**RECORDS PROVIDED:**
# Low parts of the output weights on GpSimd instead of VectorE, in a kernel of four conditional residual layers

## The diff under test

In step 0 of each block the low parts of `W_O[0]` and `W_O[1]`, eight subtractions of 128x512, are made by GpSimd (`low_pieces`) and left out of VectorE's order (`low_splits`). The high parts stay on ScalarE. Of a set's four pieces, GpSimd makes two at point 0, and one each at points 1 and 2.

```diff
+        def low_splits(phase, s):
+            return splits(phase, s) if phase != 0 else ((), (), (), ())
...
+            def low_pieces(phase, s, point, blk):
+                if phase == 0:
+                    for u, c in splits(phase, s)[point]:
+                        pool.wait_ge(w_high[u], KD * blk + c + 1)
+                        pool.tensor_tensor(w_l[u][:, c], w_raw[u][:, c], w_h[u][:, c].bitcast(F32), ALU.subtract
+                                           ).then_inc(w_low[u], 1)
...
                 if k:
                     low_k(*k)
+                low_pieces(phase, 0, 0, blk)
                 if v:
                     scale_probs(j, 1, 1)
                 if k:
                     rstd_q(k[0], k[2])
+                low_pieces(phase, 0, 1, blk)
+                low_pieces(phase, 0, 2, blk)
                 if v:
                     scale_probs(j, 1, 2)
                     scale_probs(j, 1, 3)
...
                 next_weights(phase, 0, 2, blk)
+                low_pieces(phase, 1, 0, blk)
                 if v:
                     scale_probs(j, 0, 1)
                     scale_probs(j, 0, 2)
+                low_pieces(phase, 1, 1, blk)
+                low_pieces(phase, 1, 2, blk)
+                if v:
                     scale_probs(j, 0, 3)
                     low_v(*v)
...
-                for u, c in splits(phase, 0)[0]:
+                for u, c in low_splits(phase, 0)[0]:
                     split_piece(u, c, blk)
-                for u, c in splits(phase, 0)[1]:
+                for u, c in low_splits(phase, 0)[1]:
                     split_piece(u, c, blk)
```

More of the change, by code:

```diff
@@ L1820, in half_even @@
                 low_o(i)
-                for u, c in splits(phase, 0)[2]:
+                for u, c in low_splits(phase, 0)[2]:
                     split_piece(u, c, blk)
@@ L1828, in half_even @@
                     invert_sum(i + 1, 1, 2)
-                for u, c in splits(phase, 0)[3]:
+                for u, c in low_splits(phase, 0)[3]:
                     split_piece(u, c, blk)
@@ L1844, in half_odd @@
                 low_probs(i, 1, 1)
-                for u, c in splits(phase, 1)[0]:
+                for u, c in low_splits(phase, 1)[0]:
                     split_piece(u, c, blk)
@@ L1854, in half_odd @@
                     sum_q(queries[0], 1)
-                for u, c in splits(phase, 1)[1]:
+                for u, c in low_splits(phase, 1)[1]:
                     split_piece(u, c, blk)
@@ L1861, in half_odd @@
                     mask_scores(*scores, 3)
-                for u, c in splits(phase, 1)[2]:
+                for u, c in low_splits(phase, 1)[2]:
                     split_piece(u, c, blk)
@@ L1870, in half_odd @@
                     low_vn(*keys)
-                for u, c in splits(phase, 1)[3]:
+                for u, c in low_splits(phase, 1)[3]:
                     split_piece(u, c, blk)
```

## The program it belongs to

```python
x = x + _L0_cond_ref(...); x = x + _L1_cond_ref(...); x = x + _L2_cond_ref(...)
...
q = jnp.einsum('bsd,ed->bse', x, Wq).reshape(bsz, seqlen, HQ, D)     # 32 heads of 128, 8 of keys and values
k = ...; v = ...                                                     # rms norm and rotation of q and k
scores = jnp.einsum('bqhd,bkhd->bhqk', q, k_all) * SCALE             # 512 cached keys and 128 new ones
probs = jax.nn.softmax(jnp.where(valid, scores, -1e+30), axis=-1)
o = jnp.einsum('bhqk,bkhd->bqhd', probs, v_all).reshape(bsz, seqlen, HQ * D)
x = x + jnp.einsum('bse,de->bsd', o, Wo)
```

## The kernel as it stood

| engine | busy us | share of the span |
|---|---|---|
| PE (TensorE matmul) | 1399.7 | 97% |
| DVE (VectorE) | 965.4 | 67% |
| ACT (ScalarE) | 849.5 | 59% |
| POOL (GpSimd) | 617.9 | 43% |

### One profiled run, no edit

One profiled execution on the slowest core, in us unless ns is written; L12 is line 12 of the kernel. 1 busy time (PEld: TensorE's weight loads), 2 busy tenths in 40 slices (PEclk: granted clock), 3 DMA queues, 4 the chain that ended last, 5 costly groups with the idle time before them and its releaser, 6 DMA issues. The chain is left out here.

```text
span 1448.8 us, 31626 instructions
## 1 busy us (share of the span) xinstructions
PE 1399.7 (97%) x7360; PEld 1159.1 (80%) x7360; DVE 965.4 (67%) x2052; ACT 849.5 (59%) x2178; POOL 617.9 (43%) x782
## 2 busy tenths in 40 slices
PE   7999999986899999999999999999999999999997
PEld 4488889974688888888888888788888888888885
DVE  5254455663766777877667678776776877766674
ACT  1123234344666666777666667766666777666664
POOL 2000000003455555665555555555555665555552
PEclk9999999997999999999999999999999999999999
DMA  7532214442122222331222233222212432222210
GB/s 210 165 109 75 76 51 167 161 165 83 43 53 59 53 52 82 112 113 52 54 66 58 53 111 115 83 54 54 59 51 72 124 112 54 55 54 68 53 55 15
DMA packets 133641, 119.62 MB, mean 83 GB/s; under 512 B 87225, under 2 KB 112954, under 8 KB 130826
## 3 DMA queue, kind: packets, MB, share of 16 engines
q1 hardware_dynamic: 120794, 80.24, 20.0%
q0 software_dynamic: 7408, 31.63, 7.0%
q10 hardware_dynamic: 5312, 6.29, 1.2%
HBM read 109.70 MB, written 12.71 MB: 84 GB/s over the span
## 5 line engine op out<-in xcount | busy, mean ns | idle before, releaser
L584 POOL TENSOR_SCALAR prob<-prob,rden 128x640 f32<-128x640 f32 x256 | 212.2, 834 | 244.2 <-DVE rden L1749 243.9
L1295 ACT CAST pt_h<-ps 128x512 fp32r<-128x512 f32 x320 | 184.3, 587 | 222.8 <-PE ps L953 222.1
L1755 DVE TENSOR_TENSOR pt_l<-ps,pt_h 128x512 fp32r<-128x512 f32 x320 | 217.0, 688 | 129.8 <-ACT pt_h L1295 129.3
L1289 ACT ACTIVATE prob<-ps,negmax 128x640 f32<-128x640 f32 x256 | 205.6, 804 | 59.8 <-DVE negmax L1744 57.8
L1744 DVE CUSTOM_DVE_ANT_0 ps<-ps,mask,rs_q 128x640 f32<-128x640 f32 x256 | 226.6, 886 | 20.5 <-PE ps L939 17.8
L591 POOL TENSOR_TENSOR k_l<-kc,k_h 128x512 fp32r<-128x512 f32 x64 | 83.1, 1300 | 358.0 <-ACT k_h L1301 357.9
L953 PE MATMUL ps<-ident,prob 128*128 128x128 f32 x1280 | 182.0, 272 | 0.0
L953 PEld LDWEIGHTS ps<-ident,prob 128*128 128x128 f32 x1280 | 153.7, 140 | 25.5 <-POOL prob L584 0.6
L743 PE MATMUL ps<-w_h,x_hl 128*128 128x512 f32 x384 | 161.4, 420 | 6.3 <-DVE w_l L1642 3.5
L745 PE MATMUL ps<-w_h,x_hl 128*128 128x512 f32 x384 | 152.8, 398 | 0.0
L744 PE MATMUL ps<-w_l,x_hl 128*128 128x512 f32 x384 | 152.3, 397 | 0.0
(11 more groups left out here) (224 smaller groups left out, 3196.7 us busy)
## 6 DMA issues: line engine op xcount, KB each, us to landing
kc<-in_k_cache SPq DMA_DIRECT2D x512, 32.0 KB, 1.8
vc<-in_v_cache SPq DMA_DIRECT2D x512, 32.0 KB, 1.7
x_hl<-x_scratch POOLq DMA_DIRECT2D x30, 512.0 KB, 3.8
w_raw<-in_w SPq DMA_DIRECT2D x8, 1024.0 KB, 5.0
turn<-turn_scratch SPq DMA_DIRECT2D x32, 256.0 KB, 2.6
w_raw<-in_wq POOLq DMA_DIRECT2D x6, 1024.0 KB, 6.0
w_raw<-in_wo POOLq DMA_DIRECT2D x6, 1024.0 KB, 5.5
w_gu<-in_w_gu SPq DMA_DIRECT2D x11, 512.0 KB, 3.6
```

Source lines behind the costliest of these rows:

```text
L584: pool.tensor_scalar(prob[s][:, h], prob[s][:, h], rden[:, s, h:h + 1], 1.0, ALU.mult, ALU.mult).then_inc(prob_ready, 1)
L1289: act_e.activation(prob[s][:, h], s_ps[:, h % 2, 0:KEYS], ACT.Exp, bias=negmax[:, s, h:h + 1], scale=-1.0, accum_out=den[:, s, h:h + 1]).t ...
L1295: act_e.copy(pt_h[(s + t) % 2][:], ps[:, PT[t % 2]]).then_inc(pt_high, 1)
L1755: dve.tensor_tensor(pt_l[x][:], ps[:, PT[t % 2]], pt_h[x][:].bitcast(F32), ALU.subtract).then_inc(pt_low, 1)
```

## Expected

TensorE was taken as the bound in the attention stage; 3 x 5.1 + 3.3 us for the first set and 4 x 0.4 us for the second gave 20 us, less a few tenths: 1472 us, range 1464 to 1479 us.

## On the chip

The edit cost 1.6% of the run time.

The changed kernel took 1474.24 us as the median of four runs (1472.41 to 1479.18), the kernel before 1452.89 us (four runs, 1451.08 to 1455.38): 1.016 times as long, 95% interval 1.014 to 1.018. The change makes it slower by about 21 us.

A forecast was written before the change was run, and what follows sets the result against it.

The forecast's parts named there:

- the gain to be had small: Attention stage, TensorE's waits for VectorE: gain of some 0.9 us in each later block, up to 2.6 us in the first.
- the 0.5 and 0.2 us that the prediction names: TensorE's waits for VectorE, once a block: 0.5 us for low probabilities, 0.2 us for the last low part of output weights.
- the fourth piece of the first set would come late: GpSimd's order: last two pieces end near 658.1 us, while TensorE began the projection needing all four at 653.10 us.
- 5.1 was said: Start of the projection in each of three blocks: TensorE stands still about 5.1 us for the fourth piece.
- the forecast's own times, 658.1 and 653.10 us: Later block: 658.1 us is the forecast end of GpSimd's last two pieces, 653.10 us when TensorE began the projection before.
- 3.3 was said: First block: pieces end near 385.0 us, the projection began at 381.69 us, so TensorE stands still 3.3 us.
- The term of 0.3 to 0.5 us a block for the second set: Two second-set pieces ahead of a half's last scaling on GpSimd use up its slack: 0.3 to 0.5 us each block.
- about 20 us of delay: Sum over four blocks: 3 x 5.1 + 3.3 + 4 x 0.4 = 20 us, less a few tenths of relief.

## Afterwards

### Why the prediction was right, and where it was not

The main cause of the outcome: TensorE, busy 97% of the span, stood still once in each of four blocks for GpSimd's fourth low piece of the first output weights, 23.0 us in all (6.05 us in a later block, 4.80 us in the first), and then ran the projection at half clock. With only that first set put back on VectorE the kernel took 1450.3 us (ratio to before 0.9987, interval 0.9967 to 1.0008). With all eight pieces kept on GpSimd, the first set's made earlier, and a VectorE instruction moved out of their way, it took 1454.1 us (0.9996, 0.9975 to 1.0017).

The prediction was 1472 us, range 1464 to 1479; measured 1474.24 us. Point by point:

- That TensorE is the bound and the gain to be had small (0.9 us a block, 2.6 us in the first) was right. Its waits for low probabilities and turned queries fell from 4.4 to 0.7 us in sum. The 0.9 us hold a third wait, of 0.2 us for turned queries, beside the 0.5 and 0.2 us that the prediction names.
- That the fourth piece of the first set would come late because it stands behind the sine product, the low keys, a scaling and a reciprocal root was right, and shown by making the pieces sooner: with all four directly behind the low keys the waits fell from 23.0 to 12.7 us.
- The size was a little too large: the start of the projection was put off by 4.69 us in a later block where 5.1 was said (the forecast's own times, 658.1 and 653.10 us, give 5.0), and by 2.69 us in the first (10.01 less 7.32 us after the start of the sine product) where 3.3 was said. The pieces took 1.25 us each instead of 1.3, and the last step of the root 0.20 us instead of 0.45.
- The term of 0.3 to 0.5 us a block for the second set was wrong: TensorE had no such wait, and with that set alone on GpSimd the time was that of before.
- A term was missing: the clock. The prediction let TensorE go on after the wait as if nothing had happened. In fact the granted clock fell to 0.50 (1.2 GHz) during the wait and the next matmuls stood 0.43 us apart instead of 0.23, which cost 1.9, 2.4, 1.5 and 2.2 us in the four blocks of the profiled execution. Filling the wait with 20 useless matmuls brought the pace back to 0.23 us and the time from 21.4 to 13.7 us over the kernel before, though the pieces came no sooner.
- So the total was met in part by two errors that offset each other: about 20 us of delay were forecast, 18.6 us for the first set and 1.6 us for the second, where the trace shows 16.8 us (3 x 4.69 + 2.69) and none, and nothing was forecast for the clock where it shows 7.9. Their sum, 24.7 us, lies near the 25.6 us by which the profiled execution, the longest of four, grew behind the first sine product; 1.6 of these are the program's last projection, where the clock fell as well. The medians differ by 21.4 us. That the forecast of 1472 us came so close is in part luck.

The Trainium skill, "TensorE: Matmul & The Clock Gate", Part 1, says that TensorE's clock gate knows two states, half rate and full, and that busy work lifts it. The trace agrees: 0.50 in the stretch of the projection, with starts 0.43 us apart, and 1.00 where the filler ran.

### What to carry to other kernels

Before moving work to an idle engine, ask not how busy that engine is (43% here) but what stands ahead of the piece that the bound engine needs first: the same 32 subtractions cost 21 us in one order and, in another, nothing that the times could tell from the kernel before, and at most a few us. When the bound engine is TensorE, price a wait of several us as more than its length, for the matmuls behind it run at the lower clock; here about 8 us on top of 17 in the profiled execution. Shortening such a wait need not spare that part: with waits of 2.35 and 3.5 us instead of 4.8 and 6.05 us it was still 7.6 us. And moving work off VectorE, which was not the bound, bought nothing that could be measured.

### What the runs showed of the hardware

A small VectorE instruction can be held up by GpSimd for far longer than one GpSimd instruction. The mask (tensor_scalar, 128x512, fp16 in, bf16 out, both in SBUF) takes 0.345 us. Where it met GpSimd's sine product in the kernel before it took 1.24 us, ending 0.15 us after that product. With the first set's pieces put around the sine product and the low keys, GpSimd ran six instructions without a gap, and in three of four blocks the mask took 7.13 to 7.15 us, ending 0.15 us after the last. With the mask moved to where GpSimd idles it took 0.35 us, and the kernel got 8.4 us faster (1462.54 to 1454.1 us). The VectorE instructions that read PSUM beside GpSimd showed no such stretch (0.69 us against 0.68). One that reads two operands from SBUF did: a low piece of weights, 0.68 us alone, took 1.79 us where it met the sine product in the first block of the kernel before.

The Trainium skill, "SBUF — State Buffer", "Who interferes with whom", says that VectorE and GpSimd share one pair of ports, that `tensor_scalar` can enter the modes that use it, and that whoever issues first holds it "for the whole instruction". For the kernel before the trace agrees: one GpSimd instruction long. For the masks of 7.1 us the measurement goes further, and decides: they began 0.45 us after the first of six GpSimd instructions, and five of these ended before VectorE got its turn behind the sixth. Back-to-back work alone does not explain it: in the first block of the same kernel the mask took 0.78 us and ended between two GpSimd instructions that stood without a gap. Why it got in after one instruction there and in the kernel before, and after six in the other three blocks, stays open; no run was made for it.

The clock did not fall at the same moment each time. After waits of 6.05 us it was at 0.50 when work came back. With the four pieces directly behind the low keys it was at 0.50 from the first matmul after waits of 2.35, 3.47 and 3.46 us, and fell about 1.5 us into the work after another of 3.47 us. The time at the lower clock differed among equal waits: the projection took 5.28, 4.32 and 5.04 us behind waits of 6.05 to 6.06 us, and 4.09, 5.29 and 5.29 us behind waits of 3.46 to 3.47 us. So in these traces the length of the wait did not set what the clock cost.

**WORK ITEM:** Read the data above and pull out each line that holds the string "program".

**THE COMPLETED TASK:**
## The program it belongs to
- So the total was met in part by two errors that offset each other: about 20 us of delay were forecast, 18.6 us for the first set and 1.6 us for the second, where the trace shows 16.8 us (3 x 4.69 + 2.69) and none, and nothing was forecast for the clock where it shows 7.9. Their sum, 24.7 us, lies near the 25.6 us by which the profiled execution, the longest of four, grew behind the first sine product; 1.6 of these are the program's last projection, where the clock fell as well. The medians differ by 21.4 us. That the forecast of 1472 us came so close is in part luck.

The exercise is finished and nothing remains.